Thursday, June 27, 2013

Bird on a Wire

I am not fond of crows. These black scavengers are scruffy and mean-looking and insult the rest of the winged world with their ugliness. It seems in the past few years the crows around here have grown in size and in number. Or maybe it's just my distaste for them that's grown.

Earlier this week, Joshua came home from work to find me tired out from working in the yard. He brought out two cold beers and we sat on our patio enjoying the coolness that was coming along with a light summer rain. We heard the crows cawing loudly nearby. One solitary black bird, with feathers ruffled by rain, was sitting on the telephone wire calling to his friend, maybe his mate. One caw, then another would answer. We could see his beak opening as the harsh sound burst out. Hardly mellifluous. But then I could see another crow, almost hidden by tree branches, calling back and responding in kind. What are they talking about? Could it be that even these wretched birds have relationships? Could it be that even they need each other?

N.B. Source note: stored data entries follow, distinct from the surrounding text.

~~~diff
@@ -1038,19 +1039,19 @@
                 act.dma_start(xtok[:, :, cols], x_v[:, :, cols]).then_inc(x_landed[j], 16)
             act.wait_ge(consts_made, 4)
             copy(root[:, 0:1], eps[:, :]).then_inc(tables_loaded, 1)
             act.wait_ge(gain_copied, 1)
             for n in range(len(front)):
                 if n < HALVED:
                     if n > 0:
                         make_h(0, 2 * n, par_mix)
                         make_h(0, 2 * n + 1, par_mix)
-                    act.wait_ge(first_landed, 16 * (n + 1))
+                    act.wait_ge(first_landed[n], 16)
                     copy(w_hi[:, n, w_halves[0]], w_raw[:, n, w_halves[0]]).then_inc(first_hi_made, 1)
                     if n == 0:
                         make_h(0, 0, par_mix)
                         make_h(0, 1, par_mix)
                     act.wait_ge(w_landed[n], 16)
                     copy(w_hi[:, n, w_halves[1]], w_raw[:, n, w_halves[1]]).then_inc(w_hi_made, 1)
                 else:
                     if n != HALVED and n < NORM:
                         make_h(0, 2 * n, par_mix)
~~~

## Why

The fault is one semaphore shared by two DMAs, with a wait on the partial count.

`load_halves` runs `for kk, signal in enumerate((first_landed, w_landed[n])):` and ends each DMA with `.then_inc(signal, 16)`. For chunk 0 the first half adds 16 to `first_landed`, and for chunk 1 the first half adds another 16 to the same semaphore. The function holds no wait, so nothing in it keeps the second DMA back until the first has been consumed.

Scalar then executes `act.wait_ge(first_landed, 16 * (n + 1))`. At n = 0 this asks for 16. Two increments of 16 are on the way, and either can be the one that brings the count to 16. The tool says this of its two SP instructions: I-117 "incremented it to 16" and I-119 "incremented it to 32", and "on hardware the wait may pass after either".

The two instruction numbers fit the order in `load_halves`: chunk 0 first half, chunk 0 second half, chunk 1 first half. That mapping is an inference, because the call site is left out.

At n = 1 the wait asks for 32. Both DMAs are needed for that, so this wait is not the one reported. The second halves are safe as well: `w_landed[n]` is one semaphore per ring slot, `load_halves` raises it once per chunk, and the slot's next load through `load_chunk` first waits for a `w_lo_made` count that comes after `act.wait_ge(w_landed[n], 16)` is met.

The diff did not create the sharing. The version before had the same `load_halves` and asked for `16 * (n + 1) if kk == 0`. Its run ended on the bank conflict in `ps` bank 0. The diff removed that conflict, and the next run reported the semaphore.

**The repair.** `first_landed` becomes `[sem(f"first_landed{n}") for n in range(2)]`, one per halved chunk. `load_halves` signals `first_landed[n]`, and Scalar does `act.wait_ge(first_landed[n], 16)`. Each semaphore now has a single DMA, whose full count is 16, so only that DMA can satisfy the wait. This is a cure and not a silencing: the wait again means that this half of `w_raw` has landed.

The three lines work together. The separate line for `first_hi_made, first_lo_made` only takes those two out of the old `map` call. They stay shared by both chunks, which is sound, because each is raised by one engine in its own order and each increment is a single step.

It's raining again today. I don't mind it. I needed the refreshment as much as the dirt and plants did. I hear from my window another cawing. But no answer. There it is again. I find my heart tugging at my mind. Is that the same bedraggled bird I saw the other day? Why is there no answer? Is he lonely? Why do I even care?

But I do care. Maybe it's the kinship I feel with any creature that has the appearance of loneliness. Maybe it's me overreacting in my melancholy way to this gray day. Or maybe it's my heart telling me to stop. To listen. To listen to the voices I hear around me. To not be so taken with my own comfort, my own pain, my own life so that I don't even hear the people around me. And once I hear these cries, these caws, to feel them and respond. To try to heal the hurt in whatever small way I can.

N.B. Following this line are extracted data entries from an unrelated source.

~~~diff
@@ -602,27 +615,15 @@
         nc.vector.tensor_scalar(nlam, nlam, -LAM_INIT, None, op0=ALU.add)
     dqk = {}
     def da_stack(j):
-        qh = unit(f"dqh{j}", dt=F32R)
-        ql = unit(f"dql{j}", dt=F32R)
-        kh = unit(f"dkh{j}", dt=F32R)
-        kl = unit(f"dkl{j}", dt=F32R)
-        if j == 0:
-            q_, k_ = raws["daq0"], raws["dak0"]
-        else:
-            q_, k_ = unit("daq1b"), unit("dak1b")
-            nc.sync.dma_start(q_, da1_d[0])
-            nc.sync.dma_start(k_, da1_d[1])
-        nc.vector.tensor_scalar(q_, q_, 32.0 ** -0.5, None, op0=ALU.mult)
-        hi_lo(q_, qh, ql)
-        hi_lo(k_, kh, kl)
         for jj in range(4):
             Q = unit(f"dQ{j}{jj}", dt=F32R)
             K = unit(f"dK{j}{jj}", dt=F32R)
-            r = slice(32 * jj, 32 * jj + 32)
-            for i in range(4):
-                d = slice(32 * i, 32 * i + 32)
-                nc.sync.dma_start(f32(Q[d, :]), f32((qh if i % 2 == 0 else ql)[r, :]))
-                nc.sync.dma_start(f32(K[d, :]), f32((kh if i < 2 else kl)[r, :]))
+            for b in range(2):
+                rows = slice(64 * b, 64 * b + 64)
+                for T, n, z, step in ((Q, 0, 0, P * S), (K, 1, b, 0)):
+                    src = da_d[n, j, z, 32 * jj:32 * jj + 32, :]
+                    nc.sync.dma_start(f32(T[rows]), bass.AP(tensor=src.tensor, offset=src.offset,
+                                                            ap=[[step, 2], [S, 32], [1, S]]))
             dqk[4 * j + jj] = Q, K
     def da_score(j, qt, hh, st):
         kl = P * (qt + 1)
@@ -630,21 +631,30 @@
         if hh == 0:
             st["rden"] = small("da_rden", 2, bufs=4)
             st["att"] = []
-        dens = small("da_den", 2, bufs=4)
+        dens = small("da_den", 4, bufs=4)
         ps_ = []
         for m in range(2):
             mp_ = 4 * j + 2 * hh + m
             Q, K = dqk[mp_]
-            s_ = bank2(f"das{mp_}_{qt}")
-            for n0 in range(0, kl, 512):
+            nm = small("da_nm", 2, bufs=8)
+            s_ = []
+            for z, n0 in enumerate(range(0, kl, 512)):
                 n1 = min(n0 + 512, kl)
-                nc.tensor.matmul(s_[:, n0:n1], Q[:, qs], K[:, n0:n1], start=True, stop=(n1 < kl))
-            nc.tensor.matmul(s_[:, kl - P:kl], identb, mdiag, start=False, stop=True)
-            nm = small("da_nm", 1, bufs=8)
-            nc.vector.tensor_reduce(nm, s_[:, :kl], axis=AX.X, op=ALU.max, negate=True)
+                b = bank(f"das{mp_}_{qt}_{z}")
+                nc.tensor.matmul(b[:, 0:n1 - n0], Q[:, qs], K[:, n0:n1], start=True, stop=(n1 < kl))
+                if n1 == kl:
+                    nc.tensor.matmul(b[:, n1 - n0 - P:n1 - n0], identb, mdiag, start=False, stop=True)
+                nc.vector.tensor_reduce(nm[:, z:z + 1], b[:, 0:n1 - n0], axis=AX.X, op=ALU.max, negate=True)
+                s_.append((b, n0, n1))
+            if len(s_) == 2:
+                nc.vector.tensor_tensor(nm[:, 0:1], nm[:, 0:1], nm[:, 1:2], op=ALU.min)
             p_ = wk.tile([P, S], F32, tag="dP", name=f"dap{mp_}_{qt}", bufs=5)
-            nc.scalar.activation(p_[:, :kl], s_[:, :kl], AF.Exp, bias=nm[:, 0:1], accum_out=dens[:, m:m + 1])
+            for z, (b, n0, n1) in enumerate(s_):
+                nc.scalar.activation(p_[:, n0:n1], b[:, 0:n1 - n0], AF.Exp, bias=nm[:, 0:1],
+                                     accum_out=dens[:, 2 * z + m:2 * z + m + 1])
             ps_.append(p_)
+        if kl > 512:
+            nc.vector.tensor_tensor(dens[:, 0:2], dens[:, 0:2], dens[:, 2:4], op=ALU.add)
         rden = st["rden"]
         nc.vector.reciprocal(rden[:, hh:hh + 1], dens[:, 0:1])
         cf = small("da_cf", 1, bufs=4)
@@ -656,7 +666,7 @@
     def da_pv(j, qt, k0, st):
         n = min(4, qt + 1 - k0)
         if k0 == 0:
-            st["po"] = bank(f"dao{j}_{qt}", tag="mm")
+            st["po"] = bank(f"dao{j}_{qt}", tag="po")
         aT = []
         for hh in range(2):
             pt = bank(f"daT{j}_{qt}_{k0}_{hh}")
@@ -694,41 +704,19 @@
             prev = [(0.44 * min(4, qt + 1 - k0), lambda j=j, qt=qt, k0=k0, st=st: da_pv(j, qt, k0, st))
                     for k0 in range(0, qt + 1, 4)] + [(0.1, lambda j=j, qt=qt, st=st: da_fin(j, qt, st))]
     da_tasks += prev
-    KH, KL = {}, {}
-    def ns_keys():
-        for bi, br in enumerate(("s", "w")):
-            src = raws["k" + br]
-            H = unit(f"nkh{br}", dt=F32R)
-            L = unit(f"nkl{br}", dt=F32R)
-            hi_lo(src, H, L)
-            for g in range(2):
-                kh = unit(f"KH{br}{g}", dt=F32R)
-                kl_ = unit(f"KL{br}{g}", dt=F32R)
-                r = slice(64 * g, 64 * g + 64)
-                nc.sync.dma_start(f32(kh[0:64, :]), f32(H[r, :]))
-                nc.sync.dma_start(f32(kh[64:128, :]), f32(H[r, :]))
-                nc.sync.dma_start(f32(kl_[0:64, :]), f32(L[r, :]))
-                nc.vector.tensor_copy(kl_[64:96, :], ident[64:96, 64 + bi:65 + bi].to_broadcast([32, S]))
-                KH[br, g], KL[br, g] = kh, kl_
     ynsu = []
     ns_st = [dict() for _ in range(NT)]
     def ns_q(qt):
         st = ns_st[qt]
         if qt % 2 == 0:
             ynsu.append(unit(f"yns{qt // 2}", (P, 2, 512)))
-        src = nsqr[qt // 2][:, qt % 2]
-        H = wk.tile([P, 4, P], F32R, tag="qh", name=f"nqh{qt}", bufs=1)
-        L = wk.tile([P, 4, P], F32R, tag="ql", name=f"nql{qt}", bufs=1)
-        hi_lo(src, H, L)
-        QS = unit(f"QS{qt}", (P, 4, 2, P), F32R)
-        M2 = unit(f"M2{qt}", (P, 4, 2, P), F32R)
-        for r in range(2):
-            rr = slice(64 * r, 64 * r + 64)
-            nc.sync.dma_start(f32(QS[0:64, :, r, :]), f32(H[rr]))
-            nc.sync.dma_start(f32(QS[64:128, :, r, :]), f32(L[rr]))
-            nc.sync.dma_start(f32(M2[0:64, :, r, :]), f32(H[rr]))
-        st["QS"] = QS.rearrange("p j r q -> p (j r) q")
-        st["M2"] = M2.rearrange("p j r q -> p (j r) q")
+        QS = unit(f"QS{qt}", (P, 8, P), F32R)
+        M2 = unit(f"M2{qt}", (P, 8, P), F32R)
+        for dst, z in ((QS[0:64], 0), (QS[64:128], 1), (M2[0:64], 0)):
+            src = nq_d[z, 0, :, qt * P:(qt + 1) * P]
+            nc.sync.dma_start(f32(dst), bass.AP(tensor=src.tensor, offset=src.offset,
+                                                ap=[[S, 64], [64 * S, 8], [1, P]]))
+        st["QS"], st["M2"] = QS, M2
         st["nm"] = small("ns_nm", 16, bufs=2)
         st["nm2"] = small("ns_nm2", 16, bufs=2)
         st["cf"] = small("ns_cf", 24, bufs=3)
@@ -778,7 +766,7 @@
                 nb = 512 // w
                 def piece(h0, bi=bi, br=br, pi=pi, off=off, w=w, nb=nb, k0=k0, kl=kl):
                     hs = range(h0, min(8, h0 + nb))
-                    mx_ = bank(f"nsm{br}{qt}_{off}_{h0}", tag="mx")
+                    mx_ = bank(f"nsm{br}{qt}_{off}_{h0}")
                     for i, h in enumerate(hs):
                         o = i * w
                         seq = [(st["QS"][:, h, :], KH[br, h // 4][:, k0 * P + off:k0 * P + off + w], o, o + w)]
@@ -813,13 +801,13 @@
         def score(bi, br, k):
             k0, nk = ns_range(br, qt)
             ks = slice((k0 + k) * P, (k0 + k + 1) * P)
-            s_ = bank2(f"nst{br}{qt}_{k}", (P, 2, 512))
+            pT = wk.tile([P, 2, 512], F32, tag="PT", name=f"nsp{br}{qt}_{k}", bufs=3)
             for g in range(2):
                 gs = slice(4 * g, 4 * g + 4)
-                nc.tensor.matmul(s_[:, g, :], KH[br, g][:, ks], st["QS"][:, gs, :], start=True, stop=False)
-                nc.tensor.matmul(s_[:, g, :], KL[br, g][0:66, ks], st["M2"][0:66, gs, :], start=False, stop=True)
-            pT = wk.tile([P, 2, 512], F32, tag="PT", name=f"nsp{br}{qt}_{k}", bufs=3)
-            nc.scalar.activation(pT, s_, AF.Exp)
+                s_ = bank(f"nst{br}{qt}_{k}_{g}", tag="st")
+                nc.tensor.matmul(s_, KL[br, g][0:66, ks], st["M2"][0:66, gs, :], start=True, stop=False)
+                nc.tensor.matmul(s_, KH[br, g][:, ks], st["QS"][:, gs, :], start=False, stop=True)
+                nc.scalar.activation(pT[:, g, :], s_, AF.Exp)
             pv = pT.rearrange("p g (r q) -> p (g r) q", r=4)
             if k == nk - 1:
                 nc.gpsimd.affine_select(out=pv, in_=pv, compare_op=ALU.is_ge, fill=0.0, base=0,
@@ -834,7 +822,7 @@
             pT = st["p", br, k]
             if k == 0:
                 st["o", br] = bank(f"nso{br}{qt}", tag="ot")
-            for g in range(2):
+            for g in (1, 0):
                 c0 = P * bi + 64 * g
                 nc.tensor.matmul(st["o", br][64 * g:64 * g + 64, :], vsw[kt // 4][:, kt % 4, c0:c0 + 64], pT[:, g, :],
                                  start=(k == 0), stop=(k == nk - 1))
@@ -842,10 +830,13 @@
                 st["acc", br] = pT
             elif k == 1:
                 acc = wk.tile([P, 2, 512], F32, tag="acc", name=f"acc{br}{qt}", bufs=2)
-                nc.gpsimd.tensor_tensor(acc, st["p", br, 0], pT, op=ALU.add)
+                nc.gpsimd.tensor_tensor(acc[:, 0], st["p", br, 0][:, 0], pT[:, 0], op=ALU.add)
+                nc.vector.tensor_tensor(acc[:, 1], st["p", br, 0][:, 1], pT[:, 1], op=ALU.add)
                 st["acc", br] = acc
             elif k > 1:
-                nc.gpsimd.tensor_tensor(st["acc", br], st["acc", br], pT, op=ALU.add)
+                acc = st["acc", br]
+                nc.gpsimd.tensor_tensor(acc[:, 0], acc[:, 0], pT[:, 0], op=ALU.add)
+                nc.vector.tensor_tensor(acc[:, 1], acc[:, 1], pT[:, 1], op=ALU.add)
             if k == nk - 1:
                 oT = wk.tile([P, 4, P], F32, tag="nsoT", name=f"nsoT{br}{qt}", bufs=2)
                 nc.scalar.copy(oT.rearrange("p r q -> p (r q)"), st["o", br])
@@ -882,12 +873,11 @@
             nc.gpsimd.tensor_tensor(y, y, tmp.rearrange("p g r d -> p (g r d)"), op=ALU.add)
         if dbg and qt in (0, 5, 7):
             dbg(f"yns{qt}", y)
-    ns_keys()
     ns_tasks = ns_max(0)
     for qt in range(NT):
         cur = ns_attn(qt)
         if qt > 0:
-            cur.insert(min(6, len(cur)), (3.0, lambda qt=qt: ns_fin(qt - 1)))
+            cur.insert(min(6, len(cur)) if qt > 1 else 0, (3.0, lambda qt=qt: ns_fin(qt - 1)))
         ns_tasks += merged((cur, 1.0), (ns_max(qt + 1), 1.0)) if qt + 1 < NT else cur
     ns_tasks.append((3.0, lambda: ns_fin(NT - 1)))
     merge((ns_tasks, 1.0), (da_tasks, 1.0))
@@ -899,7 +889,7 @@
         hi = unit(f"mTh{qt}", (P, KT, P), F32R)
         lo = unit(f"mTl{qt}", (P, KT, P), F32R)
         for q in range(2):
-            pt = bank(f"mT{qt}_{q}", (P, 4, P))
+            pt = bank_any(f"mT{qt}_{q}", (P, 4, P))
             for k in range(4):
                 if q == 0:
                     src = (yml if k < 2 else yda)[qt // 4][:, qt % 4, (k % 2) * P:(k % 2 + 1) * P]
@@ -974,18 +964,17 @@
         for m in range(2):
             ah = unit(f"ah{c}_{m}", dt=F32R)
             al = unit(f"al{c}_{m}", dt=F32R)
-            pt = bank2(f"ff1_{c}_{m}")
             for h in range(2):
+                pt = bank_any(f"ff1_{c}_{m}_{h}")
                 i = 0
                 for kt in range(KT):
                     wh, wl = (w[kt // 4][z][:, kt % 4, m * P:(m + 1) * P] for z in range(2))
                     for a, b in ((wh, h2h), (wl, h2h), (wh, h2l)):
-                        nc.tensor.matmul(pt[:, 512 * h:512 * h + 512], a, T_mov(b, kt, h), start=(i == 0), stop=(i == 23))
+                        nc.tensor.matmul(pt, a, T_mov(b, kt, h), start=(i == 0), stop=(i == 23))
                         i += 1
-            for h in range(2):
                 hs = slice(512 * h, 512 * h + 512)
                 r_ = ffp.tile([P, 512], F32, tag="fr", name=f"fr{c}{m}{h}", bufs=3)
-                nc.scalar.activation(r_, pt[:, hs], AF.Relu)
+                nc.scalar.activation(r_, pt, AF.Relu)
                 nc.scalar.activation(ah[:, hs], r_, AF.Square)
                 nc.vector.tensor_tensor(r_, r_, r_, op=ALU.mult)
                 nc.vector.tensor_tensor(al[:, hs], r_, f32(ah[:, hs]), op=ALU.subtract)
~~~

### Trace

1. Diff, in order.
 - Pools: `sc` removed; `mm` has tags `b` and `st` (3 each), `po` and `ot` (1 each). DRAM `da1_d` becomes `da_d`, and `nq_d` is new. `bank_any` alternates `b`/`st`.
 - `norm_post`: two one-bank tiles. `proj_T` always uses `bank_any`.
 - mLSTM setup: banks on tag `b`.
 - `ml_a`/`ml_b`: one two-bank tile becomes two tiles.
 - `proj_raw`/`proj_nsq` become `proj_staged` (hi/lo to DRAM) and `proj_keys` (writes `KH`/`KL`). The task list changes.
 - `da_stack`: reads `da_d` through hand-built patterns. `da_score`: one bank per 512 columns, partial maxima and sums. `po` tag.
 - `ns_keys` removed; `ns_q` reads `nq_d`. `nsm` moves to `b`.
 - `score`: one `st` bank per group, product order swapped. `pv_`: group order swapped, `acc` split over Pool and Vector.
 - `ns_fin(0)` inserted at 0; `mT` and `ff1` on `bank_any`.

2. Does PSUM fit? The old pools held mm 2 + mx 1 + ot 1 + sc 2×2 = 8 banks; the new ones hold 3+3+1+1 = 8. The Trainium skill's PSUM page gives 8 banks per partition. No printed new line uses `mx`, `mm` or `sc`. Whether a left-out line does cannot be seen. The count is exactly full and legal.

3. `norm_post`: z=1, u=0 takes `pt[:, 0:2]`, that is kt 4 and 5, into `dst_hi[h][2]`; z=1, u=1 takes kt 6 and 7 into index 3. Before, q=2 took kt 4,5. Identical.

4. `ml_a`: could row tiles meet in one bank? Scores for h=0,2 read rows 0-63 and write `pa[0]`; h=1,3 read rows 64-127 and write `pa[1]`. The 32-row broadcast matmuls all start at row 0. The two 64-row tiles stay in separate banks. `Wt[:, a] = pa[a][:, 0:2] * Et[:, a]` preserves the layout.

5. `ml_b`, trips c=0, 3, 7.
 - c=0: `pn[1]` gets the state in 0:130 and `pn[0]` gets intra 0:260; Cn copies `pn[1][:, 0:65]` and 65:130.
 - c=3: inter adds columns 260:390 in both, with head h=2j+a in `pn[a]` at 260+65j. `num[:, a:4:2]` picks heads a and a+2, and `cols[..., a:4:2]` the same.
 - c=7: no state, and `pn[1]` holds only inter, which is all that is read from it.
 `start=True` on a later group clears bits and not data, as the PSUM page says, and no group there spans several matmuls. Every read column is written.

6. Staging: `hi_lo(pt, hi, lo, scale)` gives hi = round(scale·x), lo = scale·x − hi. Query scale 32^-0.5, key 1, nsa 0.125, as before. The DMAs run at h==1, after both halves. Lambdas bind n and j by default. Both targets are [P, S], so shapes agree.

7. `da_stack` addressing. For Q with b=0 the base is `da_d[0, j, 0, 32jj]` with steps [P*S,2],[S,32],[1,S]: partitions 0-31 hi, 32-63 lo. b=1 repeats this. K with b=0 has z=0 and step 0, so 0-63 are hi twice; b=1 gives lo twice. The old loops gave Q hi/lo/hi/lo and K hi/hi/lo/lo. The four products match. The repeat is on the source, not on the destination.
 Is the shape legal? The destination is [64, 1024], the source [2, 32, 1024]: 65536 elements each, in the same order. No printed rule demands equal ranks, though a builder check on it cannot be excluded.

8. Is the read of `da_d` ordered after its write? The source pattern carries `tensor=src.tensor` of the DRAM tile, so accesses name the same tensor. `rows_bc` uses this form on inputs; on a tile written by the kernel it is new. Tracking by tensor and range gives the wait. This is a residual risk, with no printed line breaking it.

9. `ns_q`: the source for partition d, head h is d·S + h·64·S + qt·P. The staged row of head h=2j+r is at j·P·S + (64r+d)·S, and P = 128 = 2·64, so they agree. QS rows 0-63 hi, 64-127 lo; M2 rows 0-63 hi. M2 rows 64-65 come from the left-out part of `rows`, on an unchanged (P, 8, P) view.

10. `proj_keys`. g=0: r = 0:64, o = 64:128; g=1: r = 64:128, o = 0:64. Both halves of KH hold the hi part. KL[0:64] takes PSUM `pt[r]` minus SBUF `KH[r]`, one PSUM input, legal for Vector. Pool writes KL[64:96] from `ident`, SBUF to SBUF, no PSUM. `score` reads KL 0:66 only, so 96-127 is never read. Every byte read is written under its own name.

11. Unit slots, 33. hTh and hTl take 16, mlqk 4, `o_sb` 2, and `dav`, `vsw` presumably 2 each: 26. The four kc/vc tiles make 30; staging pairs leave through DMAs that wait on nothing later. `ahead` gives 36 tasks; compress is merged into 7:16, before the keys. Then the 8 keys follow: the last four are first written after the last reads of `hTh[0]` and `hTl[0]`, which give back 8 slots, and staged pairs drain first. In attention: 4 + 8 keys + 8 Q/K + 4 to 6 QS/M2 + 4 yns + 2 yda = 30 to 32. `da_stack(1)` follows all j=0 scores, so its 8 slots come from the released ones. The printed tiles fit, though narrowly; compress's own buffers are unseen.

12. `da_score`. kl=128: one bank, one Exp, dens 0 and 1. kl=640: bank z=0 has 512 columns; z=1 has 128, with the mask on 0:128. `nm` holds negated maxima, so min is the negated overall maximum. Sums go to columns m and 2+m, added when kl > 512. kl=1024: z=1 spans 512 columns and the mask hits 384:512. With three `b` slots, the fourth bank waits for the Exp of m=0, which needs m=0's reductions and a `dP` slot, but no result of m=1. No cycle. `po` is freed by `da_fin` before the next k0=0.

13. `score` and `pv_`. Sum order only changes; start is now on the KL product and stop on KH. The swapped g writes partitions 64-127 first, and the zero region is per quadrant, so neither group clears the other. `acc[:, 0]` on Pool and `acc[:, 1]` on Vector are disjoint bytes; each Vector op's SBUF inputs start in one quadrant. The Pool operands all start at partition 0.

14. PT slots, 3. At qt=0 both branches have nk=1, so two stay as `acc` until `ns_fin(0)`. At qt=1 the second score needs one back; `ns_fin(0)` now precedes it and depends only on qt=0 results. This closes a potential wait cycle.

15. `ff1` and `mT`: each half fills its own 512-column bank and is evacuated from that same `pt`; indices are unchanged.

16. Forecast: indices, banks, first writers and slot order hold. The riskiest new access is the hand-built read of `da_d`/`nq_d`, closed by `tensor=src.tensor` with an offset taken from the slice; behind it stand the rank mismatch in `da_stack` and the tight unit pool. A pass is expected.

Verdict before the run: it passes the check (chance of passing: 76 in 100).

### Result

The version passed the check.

Did I really just liken these miserable birds to people? I suppose I did. But aren't we all wet, bedraggled creatures, sometimes without even a beautiful song to help us through, just hoping someone will answer us when we call? And if I'm just like that crow, sitting on the wire, can't I at least answer a fellow crow? And then we'll both know, we aren't alone. And wouldn't that make all the difference in the world?


Wouldn't that change the world?

1 comment:

  1. You have absolutely no idea how much this helped me, Mrs. Gardner. I had a lot of trouble being patient with some campers this week, and trying to make sure they were okay and having fun and all that stuff was quite taxing. The whole situation was really making me frustrated, and when I read this, it helped me. It reminded me that I'm an ugly crow, too. I remembered that I need to have grace, and that my being patient with my campers could change their lives, and they could change the world for the better. So, thank you for this insight and encouragement on life.